Is it possible to reach a consensus with someone whose political opinion differs from your own? What if you both rely on social media like Facebook and Twitter for information about news and politics?
According to a new paper co-authored by Professor Janos Kertesz, head of CEU’s Department of Data and Network Science, the kinds of “echo chambers” created by online media make reaching such a consensus unlikely. Not only do people with vastly different political opinions resist change, even those with less different beliefs have trouble finding consensus between themselves.
“New media use algorithms to deliver information directly to a user’s personal account. The algorithms are not optimized to make users as best informed as possible; they are optimized for popularity.
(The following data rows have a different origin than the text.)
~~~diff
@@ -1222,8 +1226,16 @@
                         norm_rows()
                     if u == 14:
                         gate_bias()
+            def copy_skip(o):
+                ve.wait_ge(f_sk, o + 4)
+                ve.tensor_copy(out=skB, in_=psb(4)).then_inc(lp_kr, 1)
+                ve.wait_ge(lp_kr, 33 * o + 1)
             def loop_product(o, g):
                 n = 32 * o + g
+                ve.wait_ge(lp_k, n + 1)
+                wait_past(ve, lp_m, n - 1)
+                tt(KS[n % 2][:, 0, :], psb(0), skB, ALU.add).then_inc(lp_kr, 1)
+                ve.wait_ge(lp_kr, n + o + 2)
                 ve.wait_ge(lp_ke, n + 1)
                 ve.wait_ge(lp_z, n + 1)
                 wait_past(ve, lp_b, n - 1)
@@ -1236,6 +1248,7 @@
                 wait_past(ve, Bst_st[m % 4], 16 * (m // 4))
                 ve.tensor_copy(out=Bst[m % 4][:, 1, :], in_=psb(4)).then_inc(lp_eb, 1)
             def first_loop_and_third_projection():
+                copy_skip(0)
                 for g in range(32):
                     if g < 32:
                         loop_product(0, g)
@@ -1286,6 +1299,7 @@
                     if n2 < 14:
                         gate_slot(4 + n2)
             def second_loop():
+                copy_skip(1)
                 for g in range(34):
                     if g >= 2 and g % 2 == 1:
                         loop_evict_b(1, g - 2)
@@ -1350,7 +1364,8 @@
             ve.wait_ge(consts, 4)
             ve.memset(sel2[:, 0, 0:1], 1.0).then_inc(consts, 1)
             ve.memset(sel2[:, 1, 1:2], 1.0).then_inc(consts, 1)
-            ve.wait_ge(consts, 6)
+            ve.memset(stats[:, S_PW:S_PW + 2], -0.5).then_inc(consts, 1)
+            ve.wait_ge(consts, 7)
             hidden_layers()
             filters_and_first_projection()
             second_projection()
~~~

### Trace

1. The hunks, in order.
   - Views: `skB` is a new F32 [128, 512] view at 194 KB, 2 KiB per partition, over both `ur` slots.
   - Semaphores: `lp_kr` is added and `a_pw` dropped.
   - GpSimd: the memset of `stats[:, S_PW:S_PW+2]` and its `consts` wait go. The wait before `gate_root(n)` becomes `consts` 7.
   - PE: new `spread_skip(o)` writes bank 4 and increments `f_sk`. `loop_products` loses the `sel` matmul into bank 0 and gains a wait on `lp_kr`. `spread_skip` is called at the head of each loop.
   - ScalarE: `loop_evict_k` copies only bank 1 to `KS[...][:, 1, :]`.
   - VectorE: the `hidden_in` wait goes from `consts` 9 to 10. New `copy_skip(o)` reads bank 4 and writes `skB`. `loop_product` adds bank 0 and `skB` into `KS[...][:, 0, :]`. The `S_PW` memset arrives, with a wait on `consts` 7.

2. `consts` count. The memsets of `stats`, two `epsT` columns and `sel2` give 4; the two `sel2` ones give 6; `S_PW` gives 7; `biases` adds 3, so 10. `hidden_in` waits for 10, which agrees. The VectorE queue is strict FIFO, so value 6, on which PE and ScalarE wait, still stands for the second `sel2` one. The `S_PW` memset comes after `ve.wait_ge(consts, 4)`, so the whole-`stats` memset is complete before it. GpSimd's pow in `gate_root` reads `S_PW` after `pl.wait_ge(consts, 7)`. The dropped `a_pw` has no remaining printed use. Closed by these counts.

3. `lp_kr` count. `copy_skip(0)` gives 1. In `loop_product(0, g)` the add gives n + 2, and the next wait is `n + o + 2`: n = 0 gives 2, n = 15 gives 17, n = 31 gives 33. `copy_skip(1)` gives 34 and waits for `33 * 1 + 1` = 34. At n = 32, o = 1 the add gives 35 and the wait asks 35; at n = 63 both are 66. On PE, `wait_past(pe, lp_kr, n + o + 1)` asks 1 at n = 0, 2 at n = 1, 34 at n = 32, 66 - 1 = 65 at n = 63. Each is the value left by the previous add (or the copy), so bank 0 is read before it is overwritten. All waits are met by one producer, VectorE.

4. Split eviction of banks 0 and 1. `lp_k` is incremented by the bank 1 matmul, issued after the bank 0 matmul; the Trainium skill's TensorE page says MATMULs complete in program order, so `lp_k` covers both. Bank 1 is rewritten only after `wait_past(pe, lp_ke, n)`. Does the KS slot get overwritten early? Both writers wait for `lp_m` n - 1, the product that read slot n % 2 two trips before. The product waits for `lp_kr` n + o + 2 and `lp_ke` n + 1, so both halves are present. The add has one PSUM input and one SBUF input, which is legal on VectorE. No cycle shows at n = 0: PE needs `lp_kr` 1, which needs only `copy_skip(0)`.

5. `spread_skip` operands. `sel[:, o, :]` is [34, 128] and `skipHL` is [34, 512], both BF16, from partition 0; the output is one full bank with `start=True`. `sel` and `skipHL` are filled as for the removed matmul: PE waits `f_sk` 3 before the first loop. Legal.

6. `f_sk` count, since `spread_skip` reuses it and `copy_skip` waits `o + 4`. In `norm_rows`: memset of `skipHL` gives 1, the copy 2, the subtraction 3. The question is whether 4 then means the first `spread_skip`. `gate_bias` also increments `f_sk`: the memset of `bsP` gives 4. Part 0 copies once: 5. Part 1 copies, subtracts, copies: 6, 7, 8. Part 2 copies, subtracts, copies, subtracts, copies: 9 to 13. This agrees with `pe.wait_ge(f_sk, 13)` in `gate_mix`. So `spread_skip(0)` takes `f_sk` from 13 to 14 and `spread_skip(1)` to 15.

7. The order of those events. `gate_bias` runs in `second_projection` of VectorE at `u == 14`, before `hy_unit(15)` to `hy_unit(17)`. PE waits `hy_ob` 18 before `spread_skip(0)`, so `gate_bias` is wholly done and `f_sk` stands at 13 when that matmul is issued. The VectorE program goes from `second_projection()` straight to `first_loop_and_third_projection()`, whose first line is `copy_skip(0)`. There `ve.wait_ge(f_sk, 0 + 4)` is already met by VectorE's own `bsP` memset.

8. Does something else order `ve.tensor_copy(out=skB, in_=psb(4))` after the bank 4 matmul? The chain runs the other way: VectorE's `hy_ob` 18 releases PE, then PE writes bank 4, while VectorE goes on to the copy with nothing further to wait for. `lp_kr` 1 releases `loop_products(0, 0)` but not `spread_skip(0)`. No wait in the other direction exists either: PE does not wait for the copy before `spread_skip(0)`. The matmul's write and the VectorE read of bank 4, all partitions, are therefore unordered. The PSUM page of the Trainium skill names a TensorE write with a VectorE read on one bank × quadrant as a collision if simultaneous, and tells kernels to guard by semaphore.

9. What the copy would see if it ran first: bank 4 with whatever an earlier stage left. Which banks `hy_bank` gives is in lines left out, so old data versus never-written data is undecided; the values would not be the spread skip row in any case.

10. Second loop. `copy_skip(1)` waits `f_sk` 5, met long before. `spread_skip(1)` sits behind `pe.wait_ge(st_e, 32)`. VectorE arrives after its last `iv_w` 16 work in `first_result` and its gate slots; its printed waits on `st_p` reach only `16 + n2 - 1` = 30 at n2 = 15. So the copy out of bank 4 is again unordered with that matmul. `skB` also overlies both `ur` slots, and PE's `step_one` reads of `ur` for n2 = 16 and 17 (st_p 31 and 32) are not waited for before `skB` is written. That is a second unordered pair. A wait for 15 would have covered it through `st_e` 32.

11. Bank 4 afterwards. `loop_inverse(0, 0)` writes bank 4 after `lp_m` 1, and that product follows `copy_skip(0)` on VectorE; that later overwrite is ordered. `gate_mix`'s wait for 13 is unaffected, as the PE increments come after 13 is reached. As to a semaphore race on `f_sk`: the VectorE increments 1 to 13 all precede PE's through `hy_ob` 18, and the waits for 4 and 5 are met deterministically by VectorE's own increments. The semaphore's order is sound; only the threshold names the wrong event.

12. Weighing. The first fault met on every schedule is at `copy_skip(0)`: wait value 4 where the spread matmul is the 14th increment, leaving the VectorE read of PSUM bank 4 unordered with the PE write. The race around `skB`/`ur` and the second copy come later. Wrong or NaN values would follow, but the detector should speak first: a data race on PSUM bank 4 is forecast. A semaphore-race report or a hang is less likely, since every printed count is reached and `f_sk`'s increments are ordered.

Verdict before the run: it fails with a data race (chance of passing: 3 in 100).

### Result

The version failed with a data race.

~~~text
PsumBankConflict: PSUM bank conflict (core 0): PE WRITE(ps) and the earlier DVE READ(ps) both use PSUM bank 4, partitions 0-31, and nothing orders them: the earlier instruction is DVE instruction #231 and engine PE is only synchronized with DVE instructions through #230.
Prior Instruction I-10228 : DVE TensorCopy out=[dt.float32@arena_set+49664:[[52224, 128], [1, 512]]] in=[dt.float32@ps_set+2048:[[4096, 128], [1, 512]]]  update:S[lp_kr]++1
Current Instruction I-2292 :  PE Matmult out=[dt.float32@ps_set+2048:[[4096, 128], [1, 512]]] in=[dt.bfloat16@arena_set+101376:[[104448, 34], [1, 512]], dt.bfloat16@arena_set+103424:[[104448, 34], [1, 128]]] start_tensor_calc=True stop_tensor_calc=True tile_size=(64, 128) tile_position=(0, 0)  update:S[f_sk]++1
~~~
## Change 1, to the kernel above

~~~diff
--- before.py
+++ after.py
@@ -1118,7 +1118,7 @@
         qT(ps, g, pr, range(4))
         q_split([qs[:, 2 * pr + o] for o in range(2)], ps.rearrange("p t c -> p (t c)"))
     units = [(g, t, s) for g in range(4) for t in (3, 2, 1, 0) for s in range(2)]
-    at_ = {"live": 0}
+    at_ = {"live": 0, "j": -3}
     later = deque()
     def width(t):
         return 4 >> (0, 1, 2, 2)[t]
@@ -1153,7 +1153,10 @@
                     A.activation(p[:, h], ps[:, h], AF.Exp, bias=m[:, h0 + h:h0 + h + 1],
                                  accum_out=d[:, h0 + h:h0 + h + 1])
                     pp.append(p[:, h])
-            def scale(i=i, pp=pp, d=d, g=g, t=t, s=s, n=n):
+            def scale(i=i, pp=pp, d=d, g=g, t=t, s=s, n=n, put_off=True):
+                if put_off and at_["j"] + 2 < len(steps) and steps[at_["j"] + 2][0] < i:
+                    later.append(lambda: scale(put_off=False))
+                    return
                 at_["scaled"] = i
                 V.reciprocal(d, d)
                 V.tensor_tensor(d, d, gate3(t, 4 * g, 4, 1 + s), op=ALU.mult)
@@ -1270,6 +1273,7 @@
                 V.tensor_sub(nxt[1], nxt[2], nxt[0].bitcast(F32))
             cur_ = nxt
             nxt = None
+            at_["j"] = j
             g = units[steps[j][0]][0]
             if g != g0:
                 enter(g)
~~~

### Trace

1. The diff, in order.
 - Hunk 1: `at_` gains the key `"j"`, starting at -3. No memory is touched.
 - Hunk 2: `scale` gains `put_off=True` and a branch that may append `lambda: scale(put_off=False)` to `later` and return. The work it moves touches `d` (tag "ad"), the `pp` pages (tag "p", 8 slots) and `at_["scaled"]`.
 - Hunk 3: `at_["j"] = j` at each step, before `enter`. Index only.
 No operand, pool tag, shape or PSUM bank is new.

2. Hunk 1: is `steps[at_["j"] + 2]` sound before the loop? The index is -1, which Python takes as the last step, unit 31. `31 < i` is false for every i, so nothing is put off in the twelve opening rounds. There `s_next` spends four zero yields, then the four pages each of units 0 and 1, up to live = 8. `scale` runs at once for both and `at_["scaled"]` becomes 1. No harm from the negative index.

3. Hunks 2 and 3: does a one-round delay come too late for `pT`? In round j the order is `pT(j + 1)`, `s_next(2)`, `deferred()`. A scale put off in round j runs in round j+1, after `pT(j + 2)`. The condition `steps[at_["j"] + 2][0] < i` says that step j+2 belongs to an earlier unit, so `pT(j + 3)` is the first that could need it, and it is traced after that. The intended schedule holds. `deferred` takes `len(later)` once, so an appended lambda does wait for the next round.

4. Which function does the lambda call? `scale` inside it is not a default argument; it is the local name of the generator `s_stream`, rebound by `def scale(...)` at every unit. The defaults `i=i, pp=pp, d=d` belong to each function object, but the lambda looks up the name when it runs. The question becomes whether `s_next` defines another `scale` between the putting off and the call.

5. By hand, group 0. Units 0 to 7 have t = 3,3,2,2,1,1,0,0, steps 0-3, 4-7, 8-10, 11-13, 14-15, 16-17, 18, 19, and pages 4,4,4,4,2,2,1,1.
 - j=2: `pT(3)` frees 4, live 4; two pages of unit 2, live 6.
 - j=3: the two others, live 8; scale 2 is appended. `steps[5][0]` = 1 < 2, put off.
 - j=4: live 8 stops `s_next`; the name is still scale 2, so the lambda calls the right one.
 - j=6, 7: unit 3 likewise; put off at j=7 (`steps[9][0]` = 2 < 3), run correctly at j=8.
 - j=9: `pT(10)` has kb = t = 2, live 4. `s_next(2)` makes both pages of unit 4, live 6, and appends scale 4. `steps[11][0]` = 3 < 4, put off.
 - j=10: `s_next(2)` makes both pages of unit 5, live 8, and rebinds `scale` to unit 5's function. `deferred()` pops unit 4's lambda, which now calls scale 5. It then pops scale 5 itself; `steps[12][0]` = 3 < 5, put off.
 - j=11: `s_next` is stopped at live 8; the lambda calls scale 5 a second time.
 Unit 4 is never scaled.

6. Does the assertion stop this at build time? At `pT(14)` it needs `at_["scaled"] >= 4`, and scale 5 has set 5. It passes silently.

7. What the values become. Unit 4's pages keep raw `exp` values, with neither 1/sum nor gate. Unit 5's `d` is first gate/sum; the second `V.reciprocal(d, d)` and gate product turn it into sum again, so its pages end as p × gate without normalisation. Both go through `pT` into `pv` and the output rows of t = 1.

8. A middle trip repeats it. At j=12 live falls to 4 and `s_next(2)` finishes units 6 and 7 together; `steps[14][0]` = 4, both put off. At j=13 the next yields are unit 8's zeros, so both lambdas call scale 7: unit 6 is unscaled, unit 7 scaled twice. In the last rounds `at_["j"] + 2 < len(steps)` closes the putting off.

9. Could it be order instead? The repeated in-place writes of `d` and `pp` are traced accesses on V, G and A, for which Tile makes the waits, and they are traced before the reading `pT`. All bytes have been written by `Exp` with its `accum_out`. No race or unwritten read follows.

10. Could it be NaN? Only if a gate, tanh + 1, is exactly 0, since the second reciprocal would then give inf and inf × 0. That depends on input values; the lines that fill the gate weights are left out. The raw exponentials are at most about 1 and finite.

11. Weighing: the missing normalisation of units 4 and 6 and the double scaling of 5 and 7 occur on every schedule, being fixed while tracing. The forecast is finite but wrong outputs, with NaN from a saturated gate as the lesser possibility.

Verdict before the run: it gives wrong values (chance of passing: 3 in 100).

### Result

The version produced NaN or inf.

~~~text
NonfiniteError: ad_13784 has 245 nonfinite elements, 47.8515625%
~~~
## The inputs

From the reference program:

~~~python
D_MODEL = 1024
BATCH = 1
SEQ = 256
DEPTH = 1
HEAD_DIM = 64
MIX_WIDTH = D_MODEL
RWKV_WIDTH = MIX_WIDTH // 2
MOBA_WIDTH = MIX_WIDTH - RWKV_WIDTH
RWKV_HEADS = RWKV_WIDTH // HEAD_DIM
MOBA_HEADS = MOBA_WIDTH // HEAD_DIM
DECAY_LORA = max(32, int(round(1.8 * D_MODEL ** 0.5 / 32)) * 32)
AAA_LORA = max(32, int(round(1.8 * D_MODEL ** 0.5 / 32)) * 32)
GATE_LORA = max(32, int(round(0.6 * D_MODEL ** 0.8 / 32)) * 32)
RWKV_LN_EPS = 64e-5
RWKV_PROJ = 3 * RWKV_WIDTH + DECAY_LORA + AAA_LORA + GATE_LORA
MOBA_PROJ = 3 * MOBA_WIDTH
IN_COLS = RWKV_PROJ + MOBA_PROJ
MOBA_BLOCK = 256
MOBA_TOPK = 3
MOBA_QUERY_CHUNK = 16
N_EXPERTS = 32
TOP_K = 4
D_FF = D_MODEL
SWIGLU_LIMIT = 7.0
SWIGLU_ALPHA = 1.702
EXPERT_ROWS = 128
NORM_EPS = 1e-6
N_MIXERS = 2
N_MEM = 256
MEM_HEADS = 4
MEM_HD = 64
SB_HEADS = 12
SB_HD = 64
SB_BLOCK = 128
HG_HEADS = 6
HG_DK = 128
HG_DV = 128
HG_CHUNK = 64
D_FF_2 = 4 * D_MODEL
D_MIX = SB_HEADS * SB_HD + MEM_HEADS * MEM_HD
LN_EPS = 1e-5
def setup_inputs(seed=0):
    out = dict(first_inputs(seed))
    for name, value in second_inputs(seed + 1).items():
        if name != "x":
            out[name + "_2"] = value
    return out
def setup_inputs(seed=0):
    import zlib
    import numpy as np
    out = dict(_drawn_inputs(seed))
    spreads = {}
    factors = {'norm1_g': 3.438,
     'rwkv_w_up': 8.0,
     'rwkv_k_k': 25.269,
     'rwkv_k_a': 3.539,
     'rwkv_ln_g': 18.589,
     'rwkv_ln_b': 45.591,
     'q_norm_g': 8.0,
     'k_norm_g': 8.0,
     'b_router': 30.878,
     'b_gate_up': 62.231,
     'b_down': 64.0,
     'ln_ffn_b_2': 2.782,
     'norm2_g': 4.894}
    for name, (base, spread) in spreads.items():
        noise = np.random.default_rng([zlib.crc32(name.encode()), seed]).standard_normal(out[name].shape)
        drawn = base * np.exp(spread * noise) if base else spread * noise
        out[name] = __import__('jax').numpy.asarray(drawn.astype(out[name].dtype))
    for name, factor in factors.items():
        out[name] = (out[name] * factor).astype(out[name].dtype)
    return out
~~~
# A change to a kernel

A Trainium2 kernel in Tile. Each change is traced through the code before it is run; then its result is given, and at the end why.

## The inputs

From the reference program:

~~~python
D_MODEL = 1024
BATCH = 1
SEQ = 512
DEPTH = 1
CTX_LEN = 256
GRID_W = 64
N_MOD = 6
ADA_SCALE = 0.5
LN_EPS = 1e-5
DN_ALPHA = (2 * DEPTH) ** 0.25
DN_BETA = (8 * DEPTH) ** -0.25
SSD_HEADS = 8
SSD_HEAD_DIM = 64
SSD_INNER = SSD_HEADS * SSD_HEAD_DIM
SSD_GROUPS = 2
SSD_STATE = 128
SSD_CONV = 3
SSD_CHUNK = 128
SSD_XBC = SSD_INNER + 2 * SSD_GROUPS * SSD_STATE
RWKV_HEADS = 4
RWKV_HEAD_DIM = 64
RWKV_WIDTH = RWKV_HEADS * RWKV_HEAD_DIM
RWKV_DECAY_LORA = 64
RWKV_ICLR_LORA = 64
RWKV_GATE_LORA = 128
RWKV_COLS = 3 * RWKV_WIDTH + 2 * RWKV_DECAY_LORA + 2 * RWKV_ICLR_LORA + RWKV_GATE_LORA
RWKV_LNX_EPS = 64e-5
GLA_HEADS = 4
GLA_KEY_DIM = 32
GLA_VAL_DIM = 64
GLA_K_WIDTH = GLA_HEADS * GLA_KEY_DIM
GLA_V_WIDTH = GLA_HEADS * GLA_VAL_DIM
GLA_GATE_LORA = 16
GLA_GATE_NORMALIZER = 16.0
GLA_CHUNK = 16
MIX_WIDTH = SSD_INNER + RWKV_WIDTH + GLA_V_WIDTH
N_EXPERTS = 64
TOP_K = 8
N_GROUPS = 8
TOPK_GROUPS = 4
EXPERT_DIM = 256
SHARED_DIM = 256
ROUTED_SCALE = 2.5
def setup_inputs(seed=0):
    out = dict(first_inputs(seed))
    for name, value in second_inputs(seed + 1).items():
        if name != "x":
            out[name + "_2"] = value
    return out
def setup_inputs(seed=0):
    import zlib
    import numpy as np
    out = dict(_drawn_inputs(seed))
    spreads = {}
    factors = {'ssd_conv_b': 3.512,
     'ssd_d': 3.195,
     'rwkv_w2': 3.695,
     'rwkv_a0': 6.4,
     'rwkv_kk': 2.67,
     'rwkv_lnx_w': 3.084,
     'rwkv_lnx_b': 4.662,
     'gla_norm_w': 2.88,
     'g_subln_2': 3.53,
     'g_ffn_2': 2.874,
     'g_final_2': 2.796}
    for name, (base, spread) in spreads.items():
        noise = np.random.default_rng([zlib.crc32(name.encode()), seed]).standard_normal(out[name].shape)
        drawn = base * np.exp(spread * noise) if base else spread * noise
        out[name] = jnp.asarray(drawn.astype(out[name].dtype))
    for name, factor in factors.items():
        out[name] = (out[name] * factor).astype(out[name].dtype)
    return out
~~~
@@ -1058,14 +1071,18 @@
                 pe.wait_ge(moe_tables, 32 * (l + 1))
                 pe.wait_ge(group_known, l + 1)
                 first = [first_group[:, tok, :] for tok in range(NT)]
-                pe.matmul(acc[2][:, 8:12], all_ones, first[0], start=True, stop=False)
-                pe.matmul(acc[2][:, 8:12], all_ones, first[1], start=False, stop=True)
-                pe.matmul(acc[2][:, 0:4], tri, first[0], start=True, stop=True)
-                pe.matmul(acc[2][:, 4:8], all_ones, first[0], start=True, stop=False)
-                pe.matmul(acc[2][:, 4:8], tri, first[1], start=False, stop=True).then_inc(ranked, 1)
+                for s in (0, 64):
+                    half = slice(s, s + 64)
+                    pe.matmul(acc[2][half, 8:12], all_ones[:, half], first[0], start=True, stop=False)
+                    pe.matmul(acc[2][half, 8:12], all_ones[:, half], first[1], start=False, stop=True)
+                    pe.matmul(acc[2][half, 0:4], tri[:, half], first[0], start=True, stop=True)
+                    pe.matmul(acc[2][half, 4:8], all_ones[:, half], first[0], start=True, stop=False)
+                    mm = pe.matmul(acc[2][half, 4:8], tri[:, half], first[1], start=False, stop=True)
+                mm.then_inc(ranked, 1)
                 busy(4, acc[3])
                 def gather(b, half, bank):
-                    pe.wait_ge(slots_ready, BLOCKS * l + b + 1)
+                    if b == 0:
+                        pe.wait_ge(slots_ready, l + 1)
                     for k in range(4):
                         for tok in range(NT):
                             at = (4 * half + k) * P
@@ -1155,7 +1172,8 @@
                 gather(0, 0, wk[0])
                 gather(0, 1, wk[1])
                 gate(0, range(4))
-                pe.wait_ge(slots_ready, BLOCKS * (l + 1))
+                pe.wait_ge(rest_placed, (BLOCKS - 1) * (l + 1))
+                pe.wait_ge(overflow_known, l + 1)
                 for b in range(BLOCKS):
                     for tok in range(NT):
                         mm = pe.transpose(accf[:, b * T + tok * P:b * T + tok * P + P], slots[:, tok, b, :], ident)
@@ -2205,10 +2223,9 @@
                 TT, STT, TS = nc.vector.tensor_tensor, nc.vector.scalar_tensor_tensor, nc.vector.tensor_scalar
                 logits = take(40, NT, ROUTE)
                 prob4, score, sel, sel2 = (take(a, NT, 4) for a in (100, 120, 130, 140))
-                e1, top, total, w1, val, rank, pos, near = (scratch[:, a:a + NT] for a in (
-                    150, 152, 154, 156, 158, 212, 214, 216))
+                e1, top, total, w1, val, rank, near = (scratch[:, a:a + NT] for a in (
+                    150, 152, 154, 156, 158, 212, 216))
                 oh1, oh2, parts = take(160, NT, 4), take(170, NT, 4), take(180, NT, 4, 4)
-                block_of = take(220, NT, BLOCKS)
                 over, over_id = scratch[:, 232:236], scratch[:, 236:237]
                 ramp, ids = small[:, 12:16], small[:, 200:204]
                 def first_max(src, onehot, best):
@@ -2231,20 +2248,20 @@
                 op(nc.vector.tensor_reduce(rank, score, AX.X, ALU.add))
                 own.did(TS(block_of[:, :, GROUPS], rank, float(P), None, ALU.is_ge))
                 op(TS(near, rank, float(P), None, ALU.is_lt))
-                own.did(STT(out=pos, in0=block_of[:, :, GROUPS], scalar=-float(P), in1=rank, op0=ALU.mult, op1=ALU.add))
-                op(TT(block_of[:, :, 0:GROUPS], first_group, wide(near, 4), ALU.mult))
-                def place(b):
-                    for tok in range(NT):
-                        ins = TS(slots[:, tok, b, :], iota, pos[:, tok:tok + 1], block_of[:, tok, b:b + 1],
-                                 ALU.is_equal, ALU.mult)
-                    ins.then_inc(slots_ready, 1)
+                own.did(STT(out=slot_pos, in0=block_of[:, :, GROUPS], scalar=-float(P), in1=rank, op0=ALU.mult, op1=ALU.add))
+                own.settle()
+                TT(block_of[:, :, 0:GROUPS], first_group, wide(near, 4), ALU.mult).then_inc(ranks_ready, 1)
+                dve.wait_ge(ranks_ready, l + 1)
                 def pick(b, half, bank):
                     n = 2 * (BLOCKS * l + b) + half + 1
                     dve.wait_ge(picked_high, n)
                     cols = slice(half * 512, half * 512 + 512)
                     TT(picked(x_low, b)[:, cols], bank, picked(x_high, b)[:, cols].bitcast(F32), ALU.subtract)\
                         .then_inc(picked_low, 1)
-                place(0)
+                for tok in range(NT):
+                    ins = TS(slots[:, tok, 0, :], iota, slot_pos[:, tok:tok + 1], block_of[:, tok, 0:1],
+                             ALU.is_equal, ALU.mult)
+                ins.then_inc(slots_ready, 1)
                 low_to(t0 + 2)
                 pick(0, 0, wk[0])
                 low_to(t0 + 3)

So, the news that users read is what they want to read, what they like to read—and that has consequences,” said Kertesz.
In Algorithmic bias amplifies opinion polarization: A bounded confidence model, Kertesz and his fellow researchers from the University of Pisa and the Consiglio Nazionale delle Ricerche use data modeling to simulate interactions between individuals with differing opinions. To mimic the effects of social media echo chambers on these interactions, an “algorithmic bias” is applied to the simulations, so that individuals with similar opinions are more likely to interact with each other. This algorithmic bias leads to a greater segregation among individuals’ opinions and, where reaching a consensus is possible, massively lengthens the time needed to reach it.
“This research is just a model, and not a direct description of what happens in a real-life situation, but it does qualitatively describe what we observe in reality,” said Kertesz. “Our results have much to do with our present-day experience of polarized political discourse and phenomena like the worldwide success of populism.”